Dans la course présidentielle LR, quel candidat préférez-vous ?
J’ai un penchant pour Eric Ciotti et Bruno Ritaleau, mais ma préférence va à Aurélien Prady. Il est certes jeune, mais il a de l’expérience en tant que secrétaire général du parti auquel j’appartiens encore. Je crois que c’est un candidat qui porte le mieux les idées gaullistes, où la souveraineté nationale joue un rôle important, mais qui n’est pas exempt de souci social et d’humanitarisme.
Lorsque vous étiez ministre de la Défense, le magazine Forbes vous a classée parmi les femmes les plus puissantes du monde. Regrettez-vous cette période où vous étiez au centre du jeu ?

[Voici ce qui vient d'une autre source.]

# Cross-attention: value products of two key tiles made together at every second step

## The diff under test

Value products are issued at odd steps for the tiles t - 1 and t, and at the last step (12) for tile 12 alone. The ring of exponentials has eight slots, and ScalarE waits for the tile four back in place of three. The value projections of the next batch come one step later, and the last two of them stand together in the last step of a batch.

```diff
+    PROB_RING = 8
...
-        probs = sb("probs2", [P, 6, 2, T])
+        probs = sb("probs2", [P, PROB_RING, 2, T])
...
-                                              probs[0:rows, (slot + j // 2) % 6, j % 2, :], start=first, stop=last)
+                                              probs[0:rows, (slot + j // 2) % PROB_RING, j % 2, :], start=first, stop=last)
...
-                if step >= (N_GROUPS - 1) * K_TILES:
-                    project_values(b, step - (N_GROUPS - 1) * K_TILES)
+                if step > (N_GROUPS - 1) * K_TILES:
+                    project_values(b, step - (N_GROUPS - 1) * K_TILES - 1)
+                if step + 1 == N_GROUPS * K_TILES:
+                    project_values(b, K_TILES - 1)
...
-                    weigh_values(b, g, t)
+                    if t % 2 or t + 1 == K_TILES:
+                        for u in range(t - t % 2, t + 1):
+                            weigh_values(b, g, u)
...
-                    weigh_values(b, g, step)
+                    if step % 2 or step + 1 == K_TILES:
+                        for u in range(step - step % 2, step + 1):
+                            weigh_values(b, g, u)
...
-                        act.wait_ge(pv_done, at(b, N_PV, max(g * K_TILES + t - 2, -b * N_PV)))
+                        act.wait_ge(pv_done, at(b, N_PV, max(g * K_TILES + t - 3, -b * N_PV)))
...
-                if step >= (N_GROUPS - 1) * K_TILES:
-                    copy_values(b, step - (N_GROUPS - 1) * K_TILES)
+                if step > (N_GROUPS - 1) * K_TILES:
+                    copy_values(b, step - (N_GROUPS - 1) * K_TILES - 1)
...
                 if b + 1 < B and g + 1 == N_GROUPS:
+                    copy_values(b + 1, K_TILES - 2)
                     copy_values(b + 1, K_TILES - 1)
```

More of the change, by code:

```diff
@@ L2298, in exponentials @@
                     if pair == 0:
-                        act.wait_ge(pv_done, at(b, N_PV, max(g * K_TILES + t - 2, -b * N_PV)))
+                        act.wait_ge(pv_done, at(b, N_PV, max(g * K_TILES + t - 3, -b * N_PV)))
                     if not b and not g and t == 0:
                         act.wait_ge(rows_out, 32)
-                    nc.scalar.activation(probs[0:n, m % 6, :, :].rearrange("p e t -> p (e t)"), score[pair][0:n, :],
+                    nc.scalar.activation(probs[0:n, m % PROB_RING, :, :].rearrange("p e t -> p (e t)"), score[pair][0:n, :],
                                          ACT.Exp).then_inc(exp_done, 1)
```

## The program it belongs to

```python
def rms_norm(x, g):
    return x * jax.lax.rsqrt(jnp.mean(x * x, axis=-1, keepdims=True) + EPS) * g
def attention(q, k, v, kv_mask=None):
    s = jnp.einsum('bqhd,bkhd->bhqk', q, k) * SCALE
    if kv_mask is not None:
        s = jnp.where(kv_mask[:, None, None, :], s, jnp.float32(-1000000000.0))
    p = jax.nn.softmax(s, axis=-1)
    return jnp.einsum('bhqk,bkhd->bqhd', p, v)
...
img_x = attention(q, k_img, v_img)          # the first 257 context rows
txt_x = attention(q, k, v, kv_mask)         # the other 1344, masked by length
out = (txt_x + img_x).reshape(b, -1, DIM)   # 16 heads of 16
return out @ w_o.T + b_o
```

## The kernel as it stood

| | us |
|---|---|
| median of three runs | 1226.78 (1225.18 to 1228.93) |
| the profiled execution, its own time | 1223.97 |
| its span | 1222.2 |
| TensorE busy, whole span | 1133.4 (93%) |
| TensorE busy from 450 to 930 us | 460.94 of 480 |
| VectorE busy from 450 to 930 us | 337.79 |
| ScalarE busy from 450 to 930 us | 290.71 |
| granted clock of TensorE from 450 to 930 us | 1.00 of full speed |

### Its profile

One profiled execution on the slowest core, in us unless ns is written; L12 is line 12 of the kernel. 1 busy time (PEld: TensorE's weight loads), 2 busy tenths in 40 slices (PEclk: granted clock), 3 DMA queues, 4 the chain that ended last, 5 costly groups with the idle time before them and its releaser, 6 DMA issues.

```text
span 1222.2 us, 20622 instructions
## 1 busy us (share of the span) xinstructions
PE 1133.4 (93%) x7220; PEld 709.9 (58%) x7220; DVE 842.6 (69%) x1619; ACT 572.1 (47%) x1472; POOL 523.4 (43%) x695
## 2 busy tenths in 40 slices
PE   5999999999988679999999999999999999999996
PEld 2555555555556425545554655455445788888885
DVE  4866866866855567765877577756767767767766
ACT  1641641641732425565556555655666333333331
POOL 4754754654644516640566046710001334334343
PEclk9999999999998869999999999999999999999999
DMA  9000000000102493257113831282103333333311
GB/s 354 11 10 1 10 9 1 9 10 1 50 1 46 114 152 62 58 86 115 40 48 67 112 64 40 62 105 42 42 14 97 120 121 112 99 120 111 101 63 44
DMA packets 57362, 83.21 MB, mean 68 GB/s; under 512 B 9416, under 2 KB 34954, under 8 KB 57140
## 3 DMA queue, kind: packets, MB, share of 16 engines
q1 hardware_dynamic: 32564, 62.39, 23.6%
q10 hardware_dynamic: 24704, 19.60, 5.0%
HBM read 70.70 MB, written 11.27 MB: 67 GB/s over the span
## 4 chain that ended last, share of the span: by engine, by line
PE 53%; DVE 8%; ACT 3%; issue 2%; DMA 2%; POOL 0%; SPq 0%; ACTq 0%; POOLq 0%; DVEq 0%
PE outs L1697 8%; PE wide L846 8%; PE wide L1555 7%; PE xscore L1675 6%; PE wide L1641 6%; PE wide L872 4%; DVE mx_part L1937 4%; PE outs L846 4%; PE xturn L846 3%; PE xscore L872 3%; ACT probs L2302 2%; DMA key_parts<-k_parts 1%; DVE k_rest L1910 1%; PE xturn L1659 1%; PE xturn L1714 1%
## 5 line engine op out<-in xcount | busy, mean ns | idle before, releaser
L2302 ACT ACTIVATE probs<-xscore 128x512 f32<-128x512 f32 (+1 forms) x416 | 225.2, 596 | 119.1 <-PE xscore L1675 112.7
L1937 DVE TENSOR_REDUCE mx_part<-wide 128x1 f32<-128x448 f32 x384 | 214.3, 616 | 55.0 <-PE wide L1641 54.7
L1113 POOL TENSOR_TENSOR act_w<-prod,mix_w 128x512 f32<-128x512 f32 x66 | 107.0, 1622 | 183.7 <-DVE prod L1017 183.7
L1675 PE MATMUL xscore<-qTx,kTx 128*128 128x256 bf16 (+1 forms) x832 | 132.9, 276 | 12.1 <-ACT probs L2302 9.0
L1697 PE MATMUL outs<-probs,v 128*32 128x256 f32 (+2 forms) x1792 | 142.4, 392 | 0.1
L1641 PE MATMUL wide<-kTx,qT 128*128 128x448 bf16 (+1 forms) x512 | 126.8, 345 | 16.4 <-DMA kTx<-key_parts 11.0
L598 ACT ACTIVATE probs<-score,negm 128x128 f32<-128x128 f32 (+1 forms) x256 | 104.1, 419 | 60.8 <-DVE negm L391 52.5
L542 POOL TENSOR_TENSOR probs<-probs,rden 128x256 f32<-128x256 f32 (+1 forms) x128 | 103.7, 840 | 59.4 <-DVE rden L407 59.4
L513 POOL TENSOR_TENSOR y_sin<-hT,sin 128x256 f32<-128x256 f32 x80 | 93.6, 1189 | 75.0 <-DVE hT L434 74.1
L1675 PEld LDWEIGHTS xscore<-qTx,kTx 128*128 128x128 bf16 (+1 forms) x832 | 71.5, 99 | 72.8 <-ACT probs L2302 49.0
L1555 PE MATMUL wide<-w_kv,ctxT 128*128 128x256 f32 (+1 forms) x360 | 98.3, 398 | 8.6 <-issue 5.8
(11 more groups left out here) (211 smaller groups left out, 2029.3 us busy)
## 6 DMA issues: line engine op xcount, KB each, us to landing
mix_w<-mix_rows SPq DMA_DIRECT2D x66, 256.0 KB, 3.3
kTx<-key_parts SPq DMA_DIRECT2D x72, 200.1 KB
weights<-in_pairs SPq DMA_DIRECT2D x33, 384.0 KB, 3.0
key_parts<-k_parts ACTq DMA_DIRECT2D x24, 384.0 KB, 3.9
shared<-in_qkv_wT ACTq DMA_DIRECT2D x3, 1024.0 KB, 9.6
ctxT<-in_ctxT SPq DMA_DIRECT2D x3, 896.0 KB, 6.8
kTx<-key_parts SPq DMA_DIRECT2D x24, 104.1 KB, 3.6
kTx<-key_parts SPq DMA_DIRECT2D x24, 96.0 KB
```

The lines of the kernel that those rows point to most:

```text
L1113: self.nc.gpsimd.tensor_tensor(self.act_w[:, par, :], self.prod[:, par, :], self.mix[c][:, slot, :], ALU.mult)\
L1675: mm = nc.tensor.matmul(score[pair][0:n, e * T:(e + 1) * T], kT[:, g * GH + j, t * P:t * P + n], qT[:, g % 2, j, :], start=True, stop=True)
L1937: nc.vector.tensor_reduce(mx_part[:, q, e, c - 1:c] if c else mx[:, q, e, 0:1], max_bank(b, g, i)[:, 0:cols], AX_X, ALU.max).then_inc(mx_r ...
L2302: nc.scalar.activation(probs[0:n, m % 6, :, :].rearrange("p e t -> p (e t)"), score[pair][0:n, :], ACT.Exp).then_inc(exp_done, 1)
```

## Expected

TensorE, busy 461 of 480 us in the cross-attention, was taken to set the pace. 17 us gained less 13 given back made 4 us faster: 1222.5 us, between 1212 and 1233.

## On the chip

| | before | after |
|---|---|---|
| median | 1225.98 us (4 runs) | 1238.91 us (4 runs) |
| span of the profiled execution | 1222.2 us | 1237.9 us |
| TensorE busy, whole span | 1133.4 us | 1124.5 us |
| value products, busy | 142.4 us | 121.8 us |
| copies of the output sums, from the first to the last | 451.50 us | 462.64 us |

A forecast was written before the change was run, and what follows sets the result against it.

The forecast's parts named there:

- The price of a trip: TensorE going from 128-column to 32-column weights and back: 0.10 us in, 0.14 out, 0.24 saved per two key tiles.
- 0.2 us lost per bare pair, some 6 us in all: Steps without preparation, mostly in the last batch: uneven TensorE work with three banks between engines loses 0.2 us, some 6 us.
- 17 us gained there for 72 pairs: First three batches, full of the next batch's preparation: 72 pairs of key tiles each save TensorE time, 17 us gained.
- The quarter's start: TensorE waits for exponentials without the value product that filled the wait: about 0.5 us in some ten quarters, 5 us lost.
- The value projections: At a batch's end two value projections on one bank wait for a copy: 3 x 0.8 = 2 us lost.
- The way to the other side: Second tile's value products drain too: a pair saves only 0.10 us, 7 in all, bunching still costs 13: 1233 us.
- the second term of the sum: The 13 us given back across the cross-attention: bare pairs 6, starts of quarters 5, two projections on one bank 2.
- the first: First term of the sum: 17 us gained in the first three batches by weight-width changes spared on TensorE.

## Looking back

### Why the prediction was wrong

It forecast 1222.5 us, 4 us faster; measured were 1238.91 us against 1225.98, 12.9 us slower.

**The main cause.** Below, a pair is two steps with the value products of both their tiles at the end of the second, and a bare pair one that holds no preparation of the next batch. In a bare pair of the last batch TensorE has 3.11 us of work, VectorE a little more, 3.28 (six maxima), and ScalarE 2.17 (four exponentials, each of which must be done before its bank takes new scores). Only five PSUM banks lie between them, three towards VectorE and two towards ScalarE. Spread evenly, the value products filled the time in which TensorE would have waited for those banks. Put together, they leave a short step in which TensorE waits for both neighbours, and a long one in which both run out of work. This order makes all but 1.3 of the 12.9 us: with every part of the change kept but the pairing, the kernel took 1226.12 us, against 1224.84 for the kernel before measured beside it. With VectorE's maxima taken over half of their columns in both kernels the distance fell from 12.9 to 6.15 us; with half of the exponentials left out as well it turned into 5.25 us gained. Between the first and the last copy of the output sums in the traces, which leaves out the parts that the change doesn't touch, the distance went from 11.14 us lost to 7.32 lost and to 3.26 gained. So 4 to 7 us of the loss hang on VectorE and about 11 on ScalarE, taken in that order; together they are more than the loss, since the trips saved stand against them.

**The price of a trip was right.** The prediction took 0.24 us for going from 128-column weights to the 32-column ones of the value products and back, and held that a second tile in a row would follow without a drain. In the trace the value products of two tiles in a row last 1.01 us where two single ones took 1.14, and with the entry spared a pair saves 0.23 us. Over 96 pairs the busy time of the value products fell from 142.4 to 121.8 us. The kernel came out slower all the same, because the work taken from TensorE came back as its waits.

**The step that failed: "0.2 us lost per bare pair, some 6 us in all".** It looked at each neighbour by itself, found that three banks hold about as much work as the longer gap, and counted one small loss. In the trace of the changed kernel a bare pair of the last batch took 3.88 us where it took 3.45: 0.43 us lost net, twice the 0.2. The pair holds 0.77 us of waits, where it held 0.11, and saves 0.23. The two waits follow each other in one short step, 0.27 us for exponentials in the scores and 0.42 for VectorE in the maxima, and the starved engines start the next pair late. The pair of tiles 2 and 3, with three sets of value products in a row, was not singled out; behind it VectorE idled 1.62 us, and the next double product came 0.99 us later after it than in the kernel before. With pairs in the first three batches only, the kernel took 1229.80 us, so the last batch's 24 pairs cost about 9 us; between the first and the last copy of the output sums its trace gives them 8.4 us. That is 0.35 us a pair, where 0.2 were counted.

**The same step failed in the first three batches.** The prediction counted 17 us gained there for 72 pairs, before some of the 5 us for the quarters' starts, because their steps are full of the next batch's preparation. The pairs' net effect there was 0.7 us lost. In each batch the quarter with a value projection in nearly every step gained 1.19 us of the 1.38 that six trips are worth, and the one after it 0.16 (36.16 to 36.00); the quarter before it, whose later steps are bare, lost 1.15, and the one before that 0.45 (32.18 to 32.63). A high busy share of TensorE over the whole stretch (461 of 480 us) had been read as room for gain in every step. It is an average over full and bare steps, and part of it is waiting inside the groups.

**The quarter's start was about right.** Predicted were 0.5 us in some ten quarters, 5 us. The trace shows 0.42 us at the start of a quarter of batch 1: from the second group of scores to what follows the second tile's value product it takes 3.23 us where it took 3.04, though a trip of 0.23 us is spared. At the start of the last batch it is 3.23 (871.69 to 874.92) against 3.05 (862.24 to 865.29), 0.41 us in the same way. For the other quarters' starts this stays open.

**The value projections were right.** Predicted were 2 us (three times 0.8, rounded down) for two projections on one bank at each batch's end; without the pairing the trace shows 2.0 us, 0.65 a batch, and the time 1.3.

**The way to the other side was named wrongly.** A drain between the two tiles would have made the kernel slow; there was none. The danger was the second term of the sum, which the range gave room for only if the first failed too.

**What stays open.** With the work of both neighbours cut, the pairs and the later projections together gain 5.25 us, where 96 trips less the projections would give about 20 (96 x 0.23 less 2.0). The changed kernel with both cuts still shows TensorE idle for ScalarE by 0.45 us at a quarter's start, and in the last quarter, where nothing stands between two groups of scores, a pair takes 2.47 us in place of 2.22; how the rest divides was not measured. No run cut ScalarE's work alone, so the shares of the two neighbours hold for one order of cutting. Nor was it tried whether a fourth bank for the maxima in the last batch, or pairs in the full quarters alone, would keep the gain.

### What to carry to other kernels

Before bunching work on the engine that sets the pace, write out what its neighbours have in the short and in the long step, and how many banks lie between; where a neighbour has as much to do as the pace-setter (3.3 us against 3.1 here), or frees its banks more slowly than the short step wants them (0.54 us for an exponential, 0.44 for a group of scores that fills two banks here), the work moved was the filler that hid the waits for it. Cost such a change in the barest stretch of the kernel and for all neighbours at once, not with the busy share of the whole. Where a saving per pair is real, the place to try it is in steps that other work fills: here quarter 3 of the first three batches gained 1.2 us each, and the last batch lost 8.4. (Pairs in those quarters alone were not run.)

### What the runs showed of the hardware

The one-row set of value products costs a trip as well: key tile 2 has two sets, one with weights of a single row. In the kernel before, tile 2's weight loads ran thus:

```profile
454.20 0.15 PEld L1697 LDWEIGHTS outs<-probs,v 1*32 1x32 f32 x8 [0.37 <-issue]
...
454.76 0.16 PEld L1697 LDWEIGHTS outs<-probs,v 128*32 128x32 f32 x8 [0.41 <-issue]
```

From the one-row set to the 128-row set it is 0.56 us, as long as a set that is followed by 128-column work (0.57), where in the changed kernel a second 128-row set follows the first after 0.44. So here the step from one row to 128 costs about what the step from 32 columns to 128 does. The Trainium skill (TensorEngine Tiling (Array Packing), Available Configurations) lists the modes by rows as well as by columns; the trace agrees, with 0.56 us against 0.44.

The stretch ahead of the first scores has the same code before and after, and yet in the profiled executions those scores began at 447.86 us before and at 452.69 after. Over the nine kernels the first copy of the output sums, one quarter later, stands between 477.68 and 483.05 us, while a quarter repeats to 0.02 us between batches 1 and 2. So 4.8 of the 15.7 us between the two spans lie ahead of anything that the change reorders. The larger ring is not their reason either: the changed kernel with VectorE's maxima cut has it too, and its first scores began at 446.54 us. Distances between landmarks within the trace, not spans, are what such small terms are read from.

Pas du tout. Être au centre du jeu est souvent le résultat d’un regard extérieur. Ce qui m’intéressait en politique, c’était de faire bouger les choses, d’améliorer le quotidien des gens et de les rendre heureux. Vous n’avez pas besoin d’un magazine américain pour le faire. Je n’ai jamais couru après les médias. Ma devise a toujours été : Faire le bien et qu’il soit dit. Contrairement à aujourd’hui où beaucoup d’hommes et de femmes politiques sont plus partisans de dire du bien et de laisser faire les choses.
1. On se souviendra que le 28 mai 2002, les dirigeants des pays de l’OTAN et le président Vladimir Poutine ont signé à Rome une déclaration intitulée « Les relations OTAN-Russie : une nouvelle qualité » et ont en même temps créé l’OTAN-Russie. Conseil en tant qu’organe où les membres traitent d’égal à égal et prennent des décisions par consensus.